Что до концепции Платона, то и она не разрешила проблемы ответственности, от коей ни один бог не застрахован. По-прежнему держусь своего убеждения, даже стоя на краю могилы: природа, коей приписываем все свойства божества, не знает даже того, что она есть, ergo - не является ответственной.

Иисус, чуждый всем меандрам своей теодицеи, верно, бессознательно чувствовал их путаность и потому страдал. Страдал под бременем религиозной традиции, без всяких логических скрупулов издавна наделившей все божества взаимоисключающими противоречиями, страдал, ибо любил человека и бессмысленные несчастия людей, всего народа не желал объяснить божеской жестокостью, тогда как его собственное сердце исполнено было малосвойственных людям доброты и милосердия.

52. Сегодня мнится: запутавшись в тенетах противоречий, усомнился в своем боге, коего благовестил, или даже взбунтовался против него, против миропорядка, алкал неотложного пришествия царства справедливости, дабы утвердить: бог таков, каким быть должен.

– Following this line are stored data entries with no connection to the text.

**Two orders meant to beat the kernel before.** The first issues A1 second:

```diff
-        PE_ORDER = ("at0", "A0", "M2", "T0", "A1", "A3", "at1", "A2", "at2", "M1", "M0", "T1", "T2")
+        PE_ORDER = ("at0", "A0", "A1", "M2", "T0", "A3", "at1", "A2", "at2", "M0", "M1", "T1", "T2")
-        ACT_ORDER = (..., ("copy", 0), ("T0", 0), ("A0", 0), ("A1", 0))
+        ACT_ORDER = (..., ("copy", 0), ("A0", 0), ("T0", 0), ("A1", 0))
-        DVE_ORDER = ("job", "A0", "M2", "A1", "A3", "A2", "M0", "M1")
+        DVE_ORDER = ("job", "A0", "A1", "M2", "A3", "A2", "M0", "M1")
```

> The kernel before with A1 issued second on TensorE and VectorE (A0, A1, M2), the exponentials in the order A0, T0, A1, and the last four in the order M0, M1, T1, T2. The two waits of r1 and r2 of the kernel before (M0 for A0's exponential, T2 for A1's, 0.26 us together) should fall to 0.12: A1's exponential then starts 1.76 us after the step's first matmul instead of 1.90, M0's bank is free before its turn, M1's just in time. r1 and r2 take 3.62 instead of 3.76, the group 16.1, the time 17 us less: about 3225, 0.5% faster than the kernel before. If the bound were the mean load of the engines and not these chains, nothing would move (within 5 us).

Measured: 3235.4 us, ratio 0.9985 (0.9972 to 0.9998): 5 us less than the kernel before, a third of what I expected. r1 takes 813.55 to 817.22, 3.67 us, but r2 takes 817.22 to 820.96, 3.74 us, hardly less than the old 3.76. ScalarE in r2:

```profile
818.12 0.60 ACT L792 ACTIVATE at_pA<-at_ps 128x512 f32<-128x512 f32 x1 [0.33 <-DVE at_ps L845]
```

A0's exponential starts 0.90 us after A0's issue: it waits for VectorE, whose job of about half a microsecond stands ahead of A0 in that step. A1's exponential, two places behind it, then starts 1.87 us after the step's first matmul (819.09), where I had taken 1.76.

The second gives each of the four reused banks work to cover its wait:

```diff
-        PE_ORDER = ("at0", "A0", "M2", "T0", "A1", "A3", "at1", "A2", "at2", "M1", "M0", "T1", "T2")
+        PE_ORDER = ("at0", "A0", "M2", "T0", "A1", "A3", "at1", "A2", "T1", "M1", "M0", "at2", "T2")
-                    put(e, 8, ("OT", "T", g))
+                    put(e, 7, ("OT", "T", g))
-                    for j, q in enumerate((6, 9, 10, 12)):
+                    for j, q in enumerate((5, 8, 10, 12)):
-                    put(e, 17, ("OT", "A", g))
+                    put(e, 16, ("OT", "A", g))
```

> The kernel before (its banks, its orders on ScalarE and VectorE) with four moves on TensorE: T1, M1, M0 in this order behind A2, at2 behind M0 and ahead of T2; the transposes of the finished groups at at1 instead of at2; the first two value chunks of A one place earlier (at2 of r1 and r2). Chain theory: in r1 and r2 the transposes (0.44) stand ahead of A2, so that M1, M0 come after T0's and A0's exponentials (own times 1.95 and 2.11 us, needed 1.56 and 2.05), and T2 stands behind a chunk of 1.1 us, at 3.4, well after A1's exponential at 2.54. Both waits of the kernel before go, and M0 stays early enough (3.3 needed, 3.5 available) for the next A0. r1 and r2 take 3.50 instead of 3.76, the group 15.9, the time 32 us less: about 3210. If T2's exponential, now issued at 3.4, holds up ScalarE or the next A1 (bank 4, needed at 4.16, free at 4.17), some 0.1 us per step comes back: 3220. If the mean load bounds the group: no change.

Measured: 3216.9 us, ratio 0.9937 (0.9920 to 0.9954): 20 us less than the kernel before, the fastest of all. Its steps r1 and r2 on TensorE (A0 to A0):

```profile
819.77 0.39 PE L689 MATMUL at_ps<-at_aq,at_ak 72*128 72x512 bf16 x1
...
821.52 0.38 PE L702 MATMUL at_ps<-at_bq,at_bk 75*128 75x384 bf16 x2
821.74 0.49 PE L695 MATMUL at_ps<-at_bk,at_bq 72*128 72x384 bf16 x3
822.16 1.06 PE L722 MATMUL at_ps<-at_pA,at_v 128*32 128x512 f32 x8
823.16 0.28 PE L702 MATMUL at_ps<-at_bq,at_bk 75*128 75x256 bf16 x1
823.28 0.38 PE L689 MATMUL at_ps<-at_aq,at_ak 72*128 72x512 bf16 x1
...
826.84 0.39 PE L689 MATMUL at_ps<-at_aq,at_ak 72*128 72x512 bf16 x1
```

Я далек от мысли уверять тебя, так ли именно обстояло дело с Иисусом. В мире видимом нет никакой достоверности, сказывал Горгий в Платоновом диалоге. Вне нас ничего нет, а если и есть, то сие непознаваемо, ибо, утверждает он, бытие - это одно, а познание - нечто совсем иное.

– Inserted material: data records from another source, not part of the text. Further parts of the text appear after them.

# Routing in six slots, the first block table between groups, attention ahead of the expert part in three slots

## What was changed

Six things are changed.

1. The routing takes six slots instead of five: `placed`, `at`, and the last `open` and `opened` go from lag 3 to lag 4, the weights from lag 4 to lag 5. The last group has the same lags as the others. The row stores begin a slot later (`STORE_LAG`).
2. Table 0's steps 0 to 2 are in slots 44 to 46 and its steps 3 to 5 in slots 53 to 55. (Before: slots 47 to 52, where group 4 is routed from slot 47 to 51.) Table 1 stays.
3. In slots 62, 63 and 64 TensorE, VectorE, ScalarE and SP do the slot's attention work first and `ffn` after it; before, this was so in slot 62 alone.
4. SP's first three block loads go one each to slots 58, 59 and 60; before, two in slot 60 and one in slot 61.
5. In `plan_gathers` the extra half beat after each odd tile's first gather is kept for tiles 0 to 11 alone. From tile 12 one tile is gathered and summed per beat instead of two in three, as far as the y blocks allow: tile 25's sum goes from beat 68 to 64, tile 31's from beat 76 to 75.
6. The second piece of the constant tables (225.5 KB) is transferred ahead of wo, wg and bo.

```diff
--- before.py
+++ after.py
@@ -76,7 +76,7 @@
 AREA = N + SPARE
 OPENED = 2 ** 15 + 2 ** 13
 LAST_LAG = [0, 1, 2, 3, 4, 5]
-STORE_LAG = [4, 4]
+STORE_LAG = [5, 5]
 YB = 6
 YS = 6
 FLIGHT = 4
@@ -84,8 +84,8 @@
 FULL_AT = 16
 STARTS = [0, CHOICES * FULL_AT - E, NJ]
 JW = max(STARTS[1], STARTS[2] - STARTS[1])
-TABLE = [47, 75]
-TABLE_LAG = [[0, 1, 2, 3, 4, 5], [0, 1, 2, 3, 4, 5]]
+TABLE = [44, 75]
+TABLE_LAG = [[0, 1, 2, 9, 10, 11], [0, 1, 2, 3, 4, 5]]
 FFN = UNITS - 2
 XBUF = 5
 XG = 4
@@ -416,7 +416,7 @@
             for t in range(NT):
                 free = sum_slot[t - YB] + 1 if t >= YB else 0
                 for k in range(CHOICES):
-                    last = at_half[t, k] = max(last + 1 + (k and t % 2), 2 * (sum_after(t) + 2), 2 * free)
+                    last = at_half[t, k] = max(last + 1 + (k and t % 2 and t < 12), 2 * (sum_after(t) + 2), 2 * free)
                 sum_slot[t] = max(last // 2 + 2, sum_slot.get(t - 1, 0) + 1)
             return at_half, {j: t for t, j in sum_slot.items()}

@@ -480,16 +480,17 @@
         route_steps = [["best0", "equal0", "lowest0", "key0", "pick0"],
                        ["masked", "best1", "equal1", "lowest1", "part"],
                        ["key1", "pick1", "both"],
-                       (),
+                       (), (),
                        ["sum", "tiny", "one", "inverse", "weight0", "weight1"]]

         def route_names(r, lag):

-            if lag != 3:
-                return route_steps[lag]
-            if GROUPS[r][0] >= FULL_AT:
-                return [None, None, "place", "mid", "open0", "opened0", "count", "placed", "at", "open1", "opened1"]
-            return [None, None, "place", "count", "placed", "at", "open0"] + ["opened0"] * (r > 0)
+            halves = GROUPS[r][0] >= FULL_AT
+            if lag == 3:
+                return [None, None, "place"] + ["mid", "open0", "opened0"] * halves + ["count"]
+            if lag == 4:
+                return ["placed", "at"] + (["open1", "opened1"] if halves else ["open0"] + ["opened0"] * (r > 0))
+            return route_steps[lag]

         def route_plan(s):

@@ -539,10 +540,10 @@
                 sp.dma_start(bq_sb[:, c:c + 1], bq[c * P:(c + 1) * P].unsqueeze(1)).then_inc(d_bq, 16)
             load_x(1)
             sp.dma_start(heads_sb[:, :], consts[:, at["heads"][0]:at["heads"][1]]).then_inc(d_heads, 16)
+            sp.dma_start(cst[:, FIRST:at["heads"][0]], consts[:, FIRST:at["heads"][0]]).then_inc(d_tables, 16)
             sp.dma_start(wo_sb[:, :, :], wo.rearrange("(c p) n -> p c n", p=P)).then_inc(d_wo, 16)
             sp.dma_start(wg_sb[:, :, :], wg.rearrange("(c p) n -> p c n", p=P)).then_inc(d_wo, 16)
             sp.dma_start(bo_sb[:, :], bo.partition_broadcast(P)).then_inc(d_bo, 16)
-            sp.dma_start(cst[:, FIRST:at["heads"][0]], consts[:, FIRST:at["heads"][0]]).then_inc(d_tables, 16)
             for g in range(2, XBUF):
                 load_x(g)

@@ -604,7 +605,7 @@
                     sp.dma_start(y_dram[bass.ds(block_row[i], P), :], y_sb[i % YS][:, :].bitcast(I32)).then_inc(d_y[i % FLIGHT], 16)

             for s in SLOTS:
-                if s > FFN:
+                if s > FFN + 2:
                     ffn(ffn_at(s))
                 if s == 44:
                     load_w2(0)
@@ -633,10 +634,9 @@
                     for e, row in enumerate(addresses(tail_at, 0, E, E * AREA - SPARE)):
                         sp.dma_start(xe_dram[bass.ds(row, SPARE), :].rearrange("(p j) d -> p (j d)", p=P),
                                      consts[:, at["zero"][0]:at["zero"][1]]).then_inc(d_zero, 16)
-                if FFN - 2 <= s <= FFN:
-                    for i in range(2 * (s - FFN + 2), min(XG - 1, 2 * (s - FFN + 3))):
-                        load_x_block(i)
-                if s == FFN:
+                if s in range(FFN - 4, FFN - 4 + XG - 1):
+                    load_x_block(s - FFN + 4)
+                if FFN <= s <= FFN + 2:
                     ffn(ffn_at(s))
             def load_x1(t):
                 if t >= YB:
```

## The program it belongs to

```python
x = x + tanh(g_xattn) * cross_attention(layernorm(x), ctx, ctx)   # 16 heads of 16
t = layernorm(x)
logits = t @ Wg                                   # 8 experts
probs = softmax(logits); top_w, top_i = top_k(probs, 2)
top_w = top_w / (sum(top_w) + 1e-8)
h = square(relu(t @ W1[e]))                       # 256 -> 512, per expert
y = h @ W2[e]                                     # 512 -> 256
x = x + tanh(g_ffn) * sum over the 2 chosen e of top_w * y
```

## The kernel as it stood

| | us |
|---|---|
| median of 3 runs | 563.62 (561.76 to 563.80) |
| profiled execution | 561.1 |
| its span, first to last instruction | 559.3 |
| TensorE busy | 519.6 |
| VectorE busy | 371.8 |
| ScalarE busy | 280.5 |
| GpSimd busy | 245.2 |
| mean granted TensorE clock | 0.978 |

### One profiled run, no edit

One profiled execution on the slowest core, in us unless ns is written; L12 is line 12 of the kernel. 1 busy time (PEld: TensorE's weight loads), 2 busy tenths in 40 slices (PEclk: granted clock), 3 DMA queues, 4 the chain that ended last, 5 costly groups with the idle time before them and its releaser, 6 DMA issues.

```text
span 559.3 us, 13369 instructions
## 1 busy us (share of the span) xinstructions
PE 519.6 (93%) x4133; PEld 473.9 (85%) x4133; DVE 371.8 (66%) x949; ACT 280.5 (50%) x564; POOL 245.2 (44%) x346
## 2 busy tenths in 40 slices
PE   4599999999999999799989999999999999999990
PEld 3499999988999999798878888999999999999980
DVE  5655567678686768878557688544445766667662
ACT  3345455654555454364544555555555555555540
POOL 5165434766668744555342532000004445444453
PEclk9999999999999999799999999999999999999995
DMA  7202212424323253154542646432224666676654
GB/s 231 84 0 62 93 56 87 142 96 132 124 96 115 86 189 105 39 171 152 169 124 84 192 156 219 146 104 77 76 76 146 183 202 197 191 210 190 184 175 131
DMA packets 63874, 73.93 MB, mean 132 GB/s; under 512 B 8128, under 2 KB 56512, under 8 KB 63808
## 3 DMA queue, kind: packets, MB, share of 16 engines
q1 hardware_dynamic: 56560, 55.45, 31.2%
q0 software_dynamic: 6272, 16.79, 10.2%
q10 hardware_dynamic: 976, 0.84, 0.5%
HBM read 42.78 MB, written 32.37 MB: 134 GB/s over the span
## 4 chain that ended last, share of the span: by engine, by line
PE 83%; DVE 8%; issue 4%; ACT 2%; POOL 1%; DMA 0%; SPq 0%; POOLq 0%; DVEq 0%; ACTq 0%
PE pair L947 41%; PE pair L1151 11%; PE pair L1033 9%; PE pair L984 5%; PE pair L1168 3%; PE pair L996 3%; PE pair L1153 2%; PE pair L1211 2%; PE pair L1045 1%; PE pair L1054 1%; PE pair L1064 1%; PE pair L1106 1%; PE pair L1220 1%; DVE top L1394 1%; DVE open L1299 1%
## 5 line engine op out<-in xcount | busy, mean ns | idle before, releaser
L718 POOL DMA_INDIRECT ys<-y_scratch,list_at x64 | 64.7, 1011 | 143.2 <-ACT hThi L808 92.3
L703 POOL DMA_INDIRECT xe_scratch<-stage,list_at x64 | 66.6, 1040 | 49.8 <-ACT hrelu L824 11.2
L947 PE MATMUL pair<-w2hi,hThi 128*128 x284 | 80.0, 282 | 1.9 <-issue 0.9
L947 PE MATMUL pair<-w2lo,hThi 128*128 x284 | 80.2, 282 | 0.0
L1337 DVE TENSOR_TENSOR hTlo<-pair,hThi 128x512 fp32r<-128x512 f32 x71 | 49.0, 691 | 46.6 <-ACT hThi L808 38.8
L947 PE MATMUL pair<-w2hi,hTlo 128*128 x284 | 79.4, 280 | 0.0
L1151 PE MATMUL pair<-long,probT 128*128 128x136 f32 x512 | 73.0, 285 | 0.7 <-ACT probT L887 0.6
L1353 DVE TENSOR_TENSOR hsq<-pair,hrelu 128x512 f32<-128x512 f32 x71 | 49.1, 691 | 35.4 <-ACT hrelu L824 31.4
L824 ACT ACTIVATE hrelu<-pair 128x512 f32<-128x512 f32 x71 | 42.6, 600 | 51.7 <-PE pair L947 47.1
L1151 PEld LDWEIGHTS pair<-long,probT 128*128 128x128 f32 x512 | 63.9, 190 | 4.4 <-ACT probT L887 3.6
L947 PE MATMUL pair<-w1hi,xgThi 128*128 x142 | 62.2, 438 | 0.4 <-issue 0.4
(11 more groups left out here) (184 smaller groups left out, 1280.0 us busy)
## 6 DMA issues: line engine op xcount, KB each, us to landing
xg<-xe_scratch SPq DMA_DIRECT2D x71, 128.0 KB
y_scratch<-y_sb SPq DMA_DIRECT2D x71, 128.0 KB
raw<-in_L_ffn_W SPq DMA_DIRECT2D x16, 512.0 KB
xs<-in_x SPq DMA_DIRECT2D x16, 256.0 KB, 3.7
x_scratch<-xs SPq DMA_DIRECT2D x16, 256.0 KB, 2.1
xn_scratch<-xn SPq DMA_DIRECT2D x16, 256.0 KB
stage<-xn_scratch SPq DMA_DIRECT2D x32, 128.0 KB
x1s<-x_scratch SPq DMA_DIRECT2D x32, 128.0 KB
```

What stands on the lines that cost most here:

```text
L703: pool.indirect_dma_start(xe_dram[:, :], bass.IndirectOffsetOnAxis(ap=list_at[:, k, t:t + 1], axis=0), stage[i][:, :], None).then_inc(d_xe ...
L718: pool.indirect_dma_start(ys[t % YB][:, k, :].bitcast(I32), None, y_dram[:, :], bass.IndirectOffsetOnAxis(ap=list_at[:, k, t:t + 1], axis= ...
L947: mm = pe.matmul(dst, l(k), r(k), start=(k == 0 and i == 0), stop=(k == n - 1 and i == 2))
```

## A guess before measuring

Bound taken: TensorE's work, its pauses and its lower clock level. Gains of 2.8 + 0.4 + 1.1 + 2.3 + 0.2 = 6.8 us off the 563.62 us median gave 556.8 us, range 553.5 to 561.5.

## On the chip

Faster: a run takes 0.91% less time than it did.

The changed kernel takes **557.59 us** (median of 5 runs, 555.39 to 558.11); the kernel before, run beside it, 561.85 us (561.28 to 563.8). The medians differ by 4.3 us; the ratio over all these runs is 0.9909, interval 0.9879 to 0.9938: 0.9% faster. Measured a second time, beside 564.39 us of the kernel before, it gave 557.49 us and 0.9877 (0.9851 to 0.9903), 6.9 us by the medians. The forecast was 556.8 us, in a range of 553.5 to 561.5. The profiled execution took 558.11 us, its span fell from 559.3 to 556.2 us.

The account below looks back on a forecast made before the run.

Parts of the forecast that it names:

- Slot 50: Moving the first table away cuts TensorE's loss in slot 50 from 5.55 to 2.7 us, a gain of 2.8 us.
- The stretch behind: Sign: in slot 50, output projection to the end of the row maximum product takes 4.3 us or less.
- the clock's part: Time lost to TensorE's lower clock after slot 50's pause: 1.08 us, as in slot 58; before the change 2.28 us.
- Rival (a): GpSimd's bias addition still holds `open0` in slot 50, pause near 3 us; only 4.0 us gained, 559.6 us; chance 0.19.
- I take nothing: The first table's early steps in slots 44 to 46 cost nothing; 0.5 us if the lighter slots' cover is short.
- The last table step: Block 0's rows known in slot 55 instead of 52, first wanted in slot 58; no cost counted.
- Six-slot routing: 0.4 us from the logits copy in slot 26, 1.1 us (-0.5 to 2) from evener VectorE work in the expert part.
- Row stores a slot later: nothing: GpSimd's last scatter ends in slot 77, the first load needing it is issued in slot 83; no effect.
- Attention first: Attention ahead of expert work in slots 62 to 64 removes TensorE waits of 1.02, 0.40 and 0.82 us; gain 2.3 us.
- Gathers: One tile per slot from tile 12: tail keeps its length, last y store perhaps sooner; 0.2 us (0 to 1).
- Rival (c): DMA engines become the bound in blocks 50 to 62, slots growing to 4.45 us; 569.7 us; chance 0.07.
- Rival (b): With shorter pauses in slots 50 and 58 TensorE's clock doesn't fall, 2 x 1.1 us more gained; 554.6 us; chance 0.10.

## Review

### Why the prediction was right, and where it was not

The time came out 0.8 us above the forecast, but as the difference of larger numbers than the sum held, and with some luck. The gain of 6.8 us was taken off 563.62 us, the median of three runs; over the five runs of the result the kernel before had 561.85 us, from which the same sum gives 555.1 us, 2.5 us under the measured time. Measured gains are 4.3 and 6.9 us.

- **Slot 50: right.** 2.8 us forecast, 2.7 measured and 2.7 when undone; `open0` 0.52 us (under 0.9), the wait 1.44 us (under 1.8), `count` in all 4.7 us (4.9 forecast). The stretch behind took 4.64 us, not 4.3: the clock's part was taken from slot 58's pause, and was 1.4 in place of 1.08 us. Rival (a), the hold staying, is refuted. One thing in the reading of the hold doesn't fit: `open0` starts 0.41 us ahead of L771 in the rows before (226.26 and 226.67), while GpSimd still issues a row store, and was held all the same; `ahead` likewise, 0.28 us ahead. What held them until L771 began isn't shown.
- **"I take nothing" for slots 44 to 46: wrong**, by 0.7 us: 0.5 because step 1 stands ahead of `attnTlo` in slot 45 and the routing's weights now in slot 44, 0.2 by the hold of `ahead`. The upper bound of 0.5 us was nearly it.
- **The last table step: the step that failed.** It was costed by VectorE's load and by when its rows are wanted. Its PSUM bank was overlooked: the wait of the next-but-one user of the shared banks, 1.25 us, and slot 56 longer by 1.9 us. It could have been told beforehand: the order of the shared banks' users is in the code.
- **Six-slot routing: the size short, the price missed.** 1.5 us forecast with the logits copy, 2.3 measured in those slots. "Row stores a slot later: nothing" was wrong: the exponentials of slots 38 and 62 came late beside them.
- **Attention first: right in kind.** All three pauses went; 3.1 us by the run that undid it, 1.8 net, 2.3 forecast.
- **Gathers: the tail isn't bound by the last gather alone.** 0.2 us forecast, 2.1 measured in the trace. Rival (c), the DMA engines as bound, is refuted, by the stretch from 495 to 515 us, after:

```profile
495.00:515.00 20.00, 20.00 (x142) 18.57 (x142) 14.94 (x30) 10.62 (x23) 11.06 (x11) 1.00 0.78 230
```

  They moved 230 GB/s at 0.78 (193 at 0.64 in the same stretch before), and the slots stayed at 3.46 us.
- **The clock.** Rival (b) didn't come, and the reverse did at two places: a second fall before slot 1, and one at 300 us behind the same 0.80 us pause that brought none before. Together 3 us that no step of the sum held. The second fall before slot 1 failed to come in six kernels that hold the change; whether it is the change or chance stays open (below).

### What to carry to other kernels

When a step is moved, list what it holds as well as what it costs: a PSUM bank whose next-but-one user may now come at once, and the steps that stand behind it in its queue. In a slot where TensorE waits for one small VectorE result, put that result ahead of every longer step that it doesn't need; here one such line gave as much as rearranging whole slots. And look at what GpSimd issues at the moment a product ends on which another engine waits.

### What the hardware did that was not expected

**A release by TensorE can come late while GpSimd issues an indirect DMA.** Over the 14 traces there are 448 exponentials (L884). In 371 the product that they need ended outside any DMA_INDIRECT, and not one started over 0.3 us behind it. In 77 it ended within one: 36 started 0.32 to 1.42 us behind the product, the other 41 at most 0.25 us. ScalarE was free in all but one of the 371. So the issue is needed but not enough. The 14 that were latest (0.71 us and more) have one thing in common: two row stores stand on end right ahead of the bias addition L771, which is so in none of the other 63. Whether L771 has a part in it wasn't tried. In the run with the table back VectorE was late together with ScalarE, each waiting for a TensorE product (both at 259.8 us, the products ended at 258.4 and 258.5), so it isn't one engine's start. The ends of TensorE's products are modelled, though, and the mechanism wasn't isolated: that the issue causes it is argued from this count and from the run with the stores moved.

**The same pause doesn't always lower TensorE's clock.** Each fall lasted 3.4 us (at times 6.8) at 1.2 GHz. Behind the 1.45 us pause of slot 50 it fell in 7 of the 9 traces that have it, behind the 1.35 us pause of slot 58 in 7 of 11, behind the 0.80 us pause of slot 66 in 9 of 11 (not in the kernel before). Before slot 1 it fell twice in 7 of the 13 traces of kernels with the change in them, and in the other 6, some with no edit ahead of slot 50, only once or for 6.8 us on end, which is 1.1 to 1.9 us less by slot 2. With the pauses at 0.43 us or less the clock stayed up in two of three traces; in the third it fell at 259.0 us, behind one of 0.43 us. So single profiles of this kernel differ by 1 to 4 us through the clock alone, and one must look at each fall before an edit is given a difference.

Где гарантия того, что, будучи убежденным в наличии некоей вещи, я могу что-либо утверждать о ней с достоверностью? И даже имей я возможность познания ее, как передам свое знание другим (хотя и пытаюсь)? Как свои мысли передать другому? Другой всегда остается замкнут в своих убеждениях, как я в своих, никто, ясное дело, из своей шкуры не выскочит. Есть только диалоги, удачные либо неудачные.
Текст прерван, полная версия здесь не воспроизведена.